- 「うちの子、姿勢が悪い気がする」
食事中に背中が丸くなっていたり、テレビを見るとすぐ寝転がったり、椅子に座っていると体が斜めになっていたり。
「ちゃんと座って」と何度言っても、気がつくとまた姿勢が崩れている。
そんな様子を見ると、「体幹が弱いのかな?」「運動不足なのかな?」と心配になることもありますよね。
幼児は、まだ体が成長している途中です。

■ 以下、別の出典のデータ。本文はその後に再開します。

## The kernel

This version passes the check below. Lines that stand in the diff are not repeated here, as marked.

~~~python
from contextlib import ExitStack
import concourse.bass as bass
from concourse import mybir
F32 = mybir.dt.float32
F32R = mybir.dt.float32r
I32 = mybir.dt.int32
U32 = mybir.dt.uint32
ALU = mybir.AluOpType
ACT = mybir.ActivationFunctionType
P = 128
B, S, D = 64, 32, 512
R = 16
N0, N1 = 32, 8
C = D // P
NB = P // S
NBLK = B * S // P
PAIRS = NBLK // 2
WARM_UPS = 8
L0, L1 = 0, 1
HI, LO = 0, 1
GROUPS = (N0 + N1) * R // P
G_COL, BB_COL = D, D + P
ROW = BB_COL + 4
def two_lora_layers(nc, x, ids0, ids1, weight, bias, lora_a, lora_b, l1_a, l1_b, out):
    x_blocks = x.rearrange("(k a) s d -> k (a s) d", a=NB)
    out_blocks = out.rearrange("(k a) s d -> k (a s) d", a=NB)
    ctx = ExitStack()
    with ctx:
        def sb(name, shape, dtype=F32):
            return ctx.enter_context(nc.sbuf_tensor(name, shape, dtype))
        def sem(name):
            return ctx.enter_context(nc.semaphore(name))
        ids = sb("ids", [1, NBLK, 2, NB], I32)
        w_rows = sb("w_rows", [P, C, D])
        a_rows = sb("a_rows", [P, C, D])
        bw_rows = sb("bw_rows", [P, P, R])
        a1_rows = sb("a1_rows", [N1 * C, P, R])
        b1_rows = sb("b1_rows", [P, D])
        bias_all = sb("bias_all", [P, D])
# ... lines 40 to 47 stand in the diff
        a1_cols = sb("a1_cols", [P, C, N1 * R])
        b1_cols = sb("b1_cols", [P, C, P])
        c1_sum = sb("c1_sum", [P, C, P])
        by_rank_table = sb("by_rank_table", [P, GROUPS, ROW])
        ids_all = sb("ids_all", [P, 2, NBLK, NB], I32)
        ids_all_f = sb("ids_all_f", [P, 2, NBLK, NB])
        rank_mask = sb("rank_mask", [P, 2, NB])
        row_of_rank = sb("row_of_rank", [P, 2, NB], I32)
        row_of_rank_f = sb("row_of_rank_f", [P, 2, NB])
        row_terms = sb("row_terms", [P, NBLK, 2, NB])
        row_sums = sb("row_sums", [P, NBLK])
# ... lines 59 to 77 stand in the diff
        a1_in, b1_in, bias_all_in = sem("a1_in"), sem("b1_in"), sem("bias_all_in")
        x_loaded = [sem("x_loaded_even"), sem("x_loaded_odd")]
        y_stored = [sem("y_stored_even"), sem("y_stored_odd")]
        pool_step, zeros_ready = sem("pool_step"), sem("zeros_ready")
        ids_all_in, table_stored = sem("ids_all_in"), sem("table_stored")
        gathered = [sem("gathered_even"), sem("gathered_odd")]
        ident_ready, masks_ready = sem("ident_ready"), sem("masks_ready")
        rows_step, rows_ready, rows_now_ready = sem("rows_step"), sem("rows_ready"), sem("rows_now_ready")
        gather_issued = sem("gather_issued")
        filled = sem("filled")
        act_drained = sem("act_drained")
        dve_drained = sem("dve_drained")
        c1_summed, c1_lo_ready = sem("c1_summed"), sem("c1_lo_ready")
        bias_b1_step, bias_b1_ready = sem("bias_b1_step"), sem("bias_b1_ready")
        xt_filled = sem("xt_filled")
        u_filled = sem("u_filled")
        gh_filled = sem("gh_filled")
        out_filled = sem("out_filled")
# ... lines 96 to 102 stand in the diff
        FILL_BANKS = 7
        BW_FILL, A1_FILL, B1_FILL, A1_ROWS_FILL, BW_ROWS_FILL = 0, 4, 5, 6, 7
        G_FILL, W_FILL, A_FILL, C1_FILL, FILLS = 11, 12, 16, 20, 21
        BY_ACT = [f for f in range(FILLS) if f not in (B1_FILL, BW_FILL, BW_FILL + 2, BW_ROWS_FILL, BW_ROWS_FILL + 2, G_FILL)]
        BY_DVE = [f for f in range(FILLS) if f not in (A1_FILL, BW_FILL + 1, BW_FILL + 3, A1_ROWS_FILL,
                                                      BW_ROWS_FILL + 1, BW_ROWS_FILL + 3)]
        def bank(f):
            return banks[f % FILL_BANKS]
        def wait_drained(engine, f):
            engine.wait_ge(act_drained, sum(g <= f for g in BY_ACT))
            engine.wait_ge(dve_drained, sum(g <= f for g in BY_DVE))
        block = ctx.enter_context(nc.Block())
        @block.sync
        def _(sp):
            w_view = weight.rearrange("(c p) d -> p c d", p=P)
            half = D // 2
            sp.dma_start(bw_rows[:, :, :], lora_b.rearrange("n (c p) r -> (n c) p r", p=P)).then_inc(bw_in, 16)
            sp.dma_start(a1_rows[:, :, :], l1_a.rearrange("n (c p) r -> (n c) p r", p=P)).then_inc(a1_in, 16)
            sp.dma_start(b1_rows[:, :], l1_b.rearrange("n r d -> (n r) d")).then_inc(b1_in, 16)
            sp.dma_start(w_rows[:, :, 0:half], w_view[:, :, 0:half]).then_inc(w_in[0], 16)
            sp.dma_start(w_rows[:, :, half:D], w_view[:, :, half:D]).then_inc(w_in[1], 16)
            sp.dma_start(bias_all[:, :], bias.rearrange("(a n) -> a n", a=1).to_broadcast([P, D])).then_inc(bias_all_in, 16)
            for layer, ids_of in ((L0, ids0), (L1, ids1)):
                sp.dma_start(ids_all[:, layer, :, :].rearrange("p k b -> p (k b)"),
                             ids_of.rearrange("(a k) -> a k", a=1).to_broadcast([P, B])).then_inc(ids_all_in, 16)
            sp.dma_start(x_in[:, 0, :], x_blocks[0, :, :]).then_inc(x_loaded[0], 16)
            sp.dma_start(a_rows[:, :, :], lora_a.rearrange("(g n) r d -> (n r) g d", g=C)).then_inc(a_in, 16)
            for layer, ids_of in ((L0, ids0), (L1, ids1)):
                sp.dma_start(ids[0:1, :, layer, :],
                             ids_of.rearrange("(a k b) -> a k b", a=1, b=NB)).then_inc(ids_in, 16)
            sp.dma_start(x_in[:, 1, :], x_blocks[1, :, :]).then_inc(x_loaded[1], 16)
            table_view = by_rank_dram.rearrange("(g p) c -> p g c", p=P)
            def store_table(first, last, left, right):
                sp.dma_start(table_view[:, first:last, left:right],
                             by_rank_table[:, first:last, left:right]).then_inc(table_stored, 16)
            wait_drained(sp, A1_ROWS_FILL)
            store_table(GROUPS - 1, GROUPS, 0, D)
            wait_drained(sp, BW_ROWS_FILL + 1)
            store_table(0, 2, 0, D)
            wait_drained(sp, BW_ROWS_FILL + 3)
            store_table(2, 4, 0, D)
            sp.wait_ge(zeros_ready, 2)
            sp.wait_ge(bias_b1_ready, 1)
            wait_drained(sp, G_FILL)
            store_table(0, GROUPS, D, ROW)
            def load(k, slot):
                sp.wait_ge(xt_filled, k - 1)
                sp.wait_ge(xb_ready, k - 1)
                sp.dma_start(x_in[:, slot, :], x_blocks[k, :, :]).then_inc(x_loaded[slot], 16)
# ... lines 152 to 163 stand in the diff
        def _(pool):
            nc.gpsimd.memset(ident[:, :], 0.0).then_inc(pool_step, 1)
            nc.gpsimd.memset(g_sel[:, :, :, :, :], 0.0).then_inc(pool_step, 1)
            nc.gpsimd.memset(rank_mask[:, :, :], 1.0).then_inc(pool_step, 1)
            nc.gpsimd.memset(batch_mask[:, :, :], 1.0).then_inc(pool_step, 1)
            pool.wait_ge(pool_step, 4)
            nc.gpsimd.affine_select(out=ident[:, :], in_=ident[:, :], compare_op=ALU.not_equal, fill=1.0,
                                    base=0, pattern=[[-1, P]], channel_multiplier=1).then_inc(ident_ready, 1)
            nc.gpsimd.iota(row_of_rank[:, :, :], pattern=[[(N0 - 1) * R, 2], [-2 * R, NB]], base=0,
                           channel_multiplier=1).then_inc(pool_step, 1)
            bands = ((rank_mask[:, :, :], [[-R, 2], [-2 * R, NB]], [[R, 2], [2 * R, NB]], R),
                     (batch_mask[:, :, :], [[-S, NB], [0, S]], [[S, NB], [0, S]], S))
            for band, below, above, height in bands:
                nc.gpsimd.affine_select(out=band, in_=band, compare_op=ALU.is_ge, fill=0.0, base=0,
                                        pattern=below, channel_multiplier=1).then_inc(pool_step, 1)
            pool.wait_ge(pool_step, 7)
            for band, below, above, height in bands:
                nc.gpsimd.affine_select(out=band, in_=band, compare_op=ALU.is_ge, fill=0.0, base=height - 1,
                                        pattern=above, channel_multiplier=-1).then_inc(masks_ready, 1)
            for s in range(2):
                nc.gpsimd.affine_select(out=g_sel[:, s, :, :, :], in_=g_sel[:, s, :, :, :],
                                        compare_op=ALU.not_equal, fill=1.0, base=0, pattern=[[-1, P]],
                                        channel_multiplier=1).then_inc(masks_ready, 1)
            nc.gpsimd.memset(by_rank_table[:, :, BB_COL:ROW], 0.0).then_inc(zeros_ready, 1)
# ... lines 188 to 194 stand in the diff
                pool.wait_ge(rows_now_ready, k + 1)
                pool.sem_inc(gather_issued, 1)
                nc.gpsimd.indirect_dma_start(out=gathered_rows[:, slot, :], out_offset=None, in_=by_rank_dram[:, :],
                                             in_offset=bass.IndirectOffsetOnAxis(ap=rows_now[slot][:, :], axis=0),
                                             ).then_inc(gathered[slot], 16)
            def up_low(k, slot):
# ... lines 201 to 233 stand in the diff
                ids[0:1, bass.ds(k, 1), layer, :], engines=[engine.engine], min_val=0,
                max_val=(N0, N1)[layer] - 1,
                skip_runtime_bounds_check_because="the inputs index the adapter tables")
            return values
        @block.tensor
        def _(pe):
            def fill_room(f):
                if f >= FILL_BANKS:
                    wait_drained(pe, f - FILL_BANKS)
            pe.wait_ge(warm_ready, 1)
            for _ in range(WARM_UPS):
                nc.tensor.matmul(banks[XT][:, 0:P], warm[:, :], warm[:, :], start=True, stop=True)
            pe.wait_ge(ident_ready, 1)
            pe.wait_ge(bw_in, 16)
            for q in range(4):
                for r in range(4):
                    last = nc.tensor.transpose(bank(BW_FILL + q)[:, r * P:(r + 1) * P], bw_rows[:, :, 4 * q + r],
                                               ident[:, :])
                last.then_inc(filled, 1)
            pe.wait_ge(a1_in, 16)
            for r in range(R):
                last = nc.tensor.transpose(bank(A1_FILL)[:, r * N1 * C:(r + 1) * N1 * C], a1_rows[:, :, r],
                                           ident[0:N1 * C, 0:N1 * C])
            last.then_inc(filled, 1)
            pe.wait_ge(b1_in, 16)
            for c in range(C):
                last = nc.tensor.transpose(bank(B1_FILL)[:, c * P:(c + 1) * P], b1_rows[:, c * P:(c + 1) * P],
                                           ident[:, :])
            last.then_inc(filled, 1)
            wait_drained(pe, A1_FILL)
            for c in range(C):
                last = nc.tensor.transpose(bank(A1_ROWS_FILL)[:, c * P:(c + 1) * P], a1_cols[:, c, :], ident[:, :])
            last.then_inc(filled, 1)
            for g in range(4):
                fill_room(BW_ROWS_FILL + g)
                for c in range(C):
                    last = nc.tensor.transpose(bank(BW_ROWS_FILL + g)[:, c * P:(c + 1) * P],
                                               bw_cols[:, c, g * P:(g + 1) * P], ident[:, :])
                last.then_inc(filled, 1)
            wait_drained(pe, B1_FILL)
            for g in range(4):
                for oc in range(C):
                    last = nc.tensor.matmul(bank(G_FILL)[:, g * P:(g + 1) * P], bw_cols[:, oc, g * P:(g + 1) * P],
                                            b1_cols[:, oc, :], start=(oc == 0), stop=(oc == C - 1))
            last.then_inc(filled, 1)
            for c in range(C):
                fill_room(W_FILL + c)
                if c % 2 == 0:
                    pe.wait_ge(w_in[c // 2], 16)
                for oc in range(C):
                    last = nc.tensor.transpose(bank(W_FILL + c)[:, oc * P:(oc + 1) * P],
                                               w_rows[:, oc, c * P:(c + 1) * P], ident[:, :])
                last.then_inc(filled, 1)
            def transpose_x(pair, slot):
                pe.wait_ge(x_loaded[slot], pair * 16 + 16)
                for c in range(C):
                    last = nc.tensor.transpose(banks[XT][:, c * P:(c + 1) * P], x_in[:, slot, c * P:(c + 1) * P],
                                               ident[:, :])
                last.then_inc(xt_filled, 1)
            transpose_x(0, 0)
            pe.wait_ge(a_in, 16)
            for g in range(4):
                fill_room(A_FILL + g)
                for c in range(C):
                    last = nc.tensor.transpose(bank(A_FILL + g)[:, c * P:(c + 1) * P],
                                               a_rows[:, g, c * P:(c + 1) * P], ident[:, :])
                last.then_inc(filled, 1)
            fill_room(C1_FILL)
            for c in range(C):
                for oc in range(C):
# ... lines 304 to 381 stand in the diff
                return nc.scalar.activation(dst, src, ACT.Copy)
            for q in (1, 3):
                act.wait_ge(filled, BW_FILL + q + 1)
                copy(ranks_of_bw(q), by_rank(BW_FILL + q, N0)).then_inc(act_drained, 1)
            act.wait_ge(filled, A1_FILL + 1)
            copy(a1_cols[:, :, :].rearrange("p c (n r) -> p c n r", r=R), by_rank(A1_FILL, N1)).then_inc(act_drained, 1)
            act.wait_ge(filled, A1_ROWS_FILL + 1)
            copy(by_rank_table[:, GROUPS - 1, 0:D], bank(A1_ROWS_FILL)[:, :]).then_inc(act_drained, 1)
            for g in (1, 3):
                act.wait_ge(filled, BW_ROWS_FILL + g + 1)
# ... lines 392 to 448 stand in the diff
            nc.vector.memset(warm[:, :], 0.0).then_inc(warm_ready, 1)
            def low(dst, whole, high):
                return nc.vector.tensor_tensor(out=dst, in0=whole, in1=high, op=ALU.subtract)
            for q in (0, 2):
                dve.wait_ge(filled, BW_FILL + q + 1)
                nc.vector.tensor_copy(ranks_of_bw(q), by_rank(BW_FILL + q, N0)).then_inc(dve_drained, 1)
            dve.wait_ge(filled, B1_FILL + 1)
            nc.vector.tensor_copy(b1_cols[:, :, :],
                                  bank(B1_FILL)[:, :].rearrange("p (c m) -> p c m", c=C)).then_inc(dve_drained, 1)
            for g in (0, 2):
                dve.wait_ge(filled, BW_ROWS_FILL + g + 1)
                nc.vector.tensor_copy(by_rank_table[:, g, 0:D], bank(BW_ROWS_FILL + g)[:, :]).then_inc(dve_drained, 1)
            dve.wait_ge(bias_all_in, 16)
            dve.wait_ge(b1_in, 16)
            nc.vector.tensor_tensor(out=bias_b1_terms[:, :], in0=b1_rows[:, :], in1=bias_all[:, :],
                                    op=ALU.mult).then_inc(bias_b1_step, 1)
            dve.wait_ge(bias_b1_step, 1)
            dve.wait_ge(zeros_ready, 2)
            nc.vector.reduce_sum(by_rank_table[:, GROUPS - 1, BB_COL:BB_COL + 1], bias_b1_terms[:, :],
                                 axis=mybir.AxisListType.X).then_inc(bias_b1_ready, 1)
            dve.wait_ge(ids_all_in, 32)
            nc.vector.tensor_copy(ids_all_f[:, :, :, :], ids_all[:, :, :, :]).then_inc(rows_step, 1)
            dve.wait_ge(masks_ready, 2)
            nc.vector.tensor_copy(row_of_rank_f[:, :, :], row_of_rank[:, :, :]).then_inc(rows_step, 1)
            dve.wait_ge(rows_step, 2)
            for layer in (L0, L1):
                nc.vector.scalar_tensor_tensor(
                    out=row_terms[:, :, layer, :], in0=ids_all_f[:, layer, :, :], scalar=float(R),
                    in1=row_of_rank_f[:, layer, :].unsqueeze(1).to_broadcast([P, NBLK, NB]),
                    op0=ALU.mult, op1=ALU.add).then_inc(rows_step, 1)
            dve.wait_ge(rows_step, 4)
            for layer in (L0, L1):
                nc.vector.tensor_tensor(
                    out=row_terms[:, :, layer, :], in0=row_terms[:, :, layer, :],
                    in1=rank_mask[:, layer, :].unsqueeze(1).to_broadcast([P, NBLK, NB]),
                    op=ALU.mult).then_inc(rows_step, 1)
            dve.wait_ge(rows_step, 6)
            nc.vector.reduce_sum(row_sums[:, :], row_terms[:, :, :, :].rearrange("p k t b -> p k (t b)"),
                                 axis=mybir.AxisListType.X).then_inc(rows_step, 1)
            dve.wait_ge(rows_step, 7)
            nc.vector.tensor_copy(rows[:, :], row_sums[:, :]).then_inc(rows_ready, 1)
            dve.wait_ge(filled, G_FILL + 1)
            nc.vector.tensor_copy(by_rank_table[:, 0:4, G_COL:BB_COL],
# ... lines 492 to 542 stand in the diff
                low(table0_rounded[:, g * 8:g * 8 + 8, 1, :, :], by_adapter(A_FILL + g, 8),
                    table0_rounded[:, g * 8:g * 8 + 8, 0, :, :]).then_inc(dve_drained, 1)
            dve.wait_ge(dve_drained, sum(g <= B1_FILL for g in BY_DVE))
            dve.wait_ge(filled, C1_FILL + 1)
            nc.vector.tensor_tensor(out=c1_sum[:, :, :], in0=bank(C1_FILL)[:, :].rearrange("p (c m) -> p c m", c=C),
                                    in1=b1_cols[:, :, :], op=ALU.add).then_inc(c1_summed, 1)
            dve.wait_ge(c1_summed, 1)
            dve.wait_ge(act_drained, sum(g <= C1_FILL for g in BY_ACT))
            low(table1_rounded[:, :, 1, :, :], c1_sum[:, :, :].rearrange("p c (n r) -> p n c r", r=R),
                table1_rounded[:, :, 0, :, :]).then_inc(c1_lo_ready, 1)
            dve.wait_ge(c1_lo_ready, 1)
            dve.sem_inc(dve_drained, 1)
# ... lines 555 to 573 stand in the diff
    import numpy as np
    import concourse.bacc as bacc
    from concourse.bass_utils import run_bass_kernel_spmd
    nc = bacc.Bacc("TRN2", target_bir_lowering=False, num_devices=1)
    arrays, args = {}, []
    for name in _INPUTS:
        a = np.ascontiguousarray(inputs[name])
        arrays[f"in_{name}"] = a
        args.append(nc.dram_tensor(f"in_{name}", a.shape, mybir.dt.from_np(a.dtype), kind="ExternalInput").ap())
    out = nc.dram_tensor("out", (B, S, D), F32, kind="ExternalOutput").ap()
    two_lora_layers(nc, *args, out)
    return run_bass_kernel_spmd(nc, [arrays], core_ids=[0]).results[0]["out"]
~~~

大人のように長い時間、同じ姿勢をきれいに保てるとは限りません。
一方で、普段から体を動かす機会が少なかったり、姿勢を支える力が十分に育っていなかったりすると、座る・立つといった基本的な姿勢を保つことが苦手に見える場合もあります。
この記事では、
- 子どもの姿勢が悪く見えるのはなぜ?
- 幼児によく見られる姿勢の特徴
- 姿勢と体幹にはどんな関係がある?
- 家庭でできることは?
- 体操教室などの運動系の習い事は役に立つ?
といった疑問について、幼児期の子どもを育てる保護者の方に向けて、できるだけ分かりやすく説明します。
「姿勢をよくしなさい」と注意するだけではなく、姿勢を保ちやすい体を遊びながら育てていくという視点で、お子さんの様子を見てみましょう。
子どもの姿勢が悪いと感じるのはどんなとき?
まずは、日常生活の中でどんな様子が見られるのかを確認してみましょう。
座っていると背中が丸くなる
食事やお絵描き、絵本を読んでいるときなどに、だんだん背中が丸くなってしまうことがあります。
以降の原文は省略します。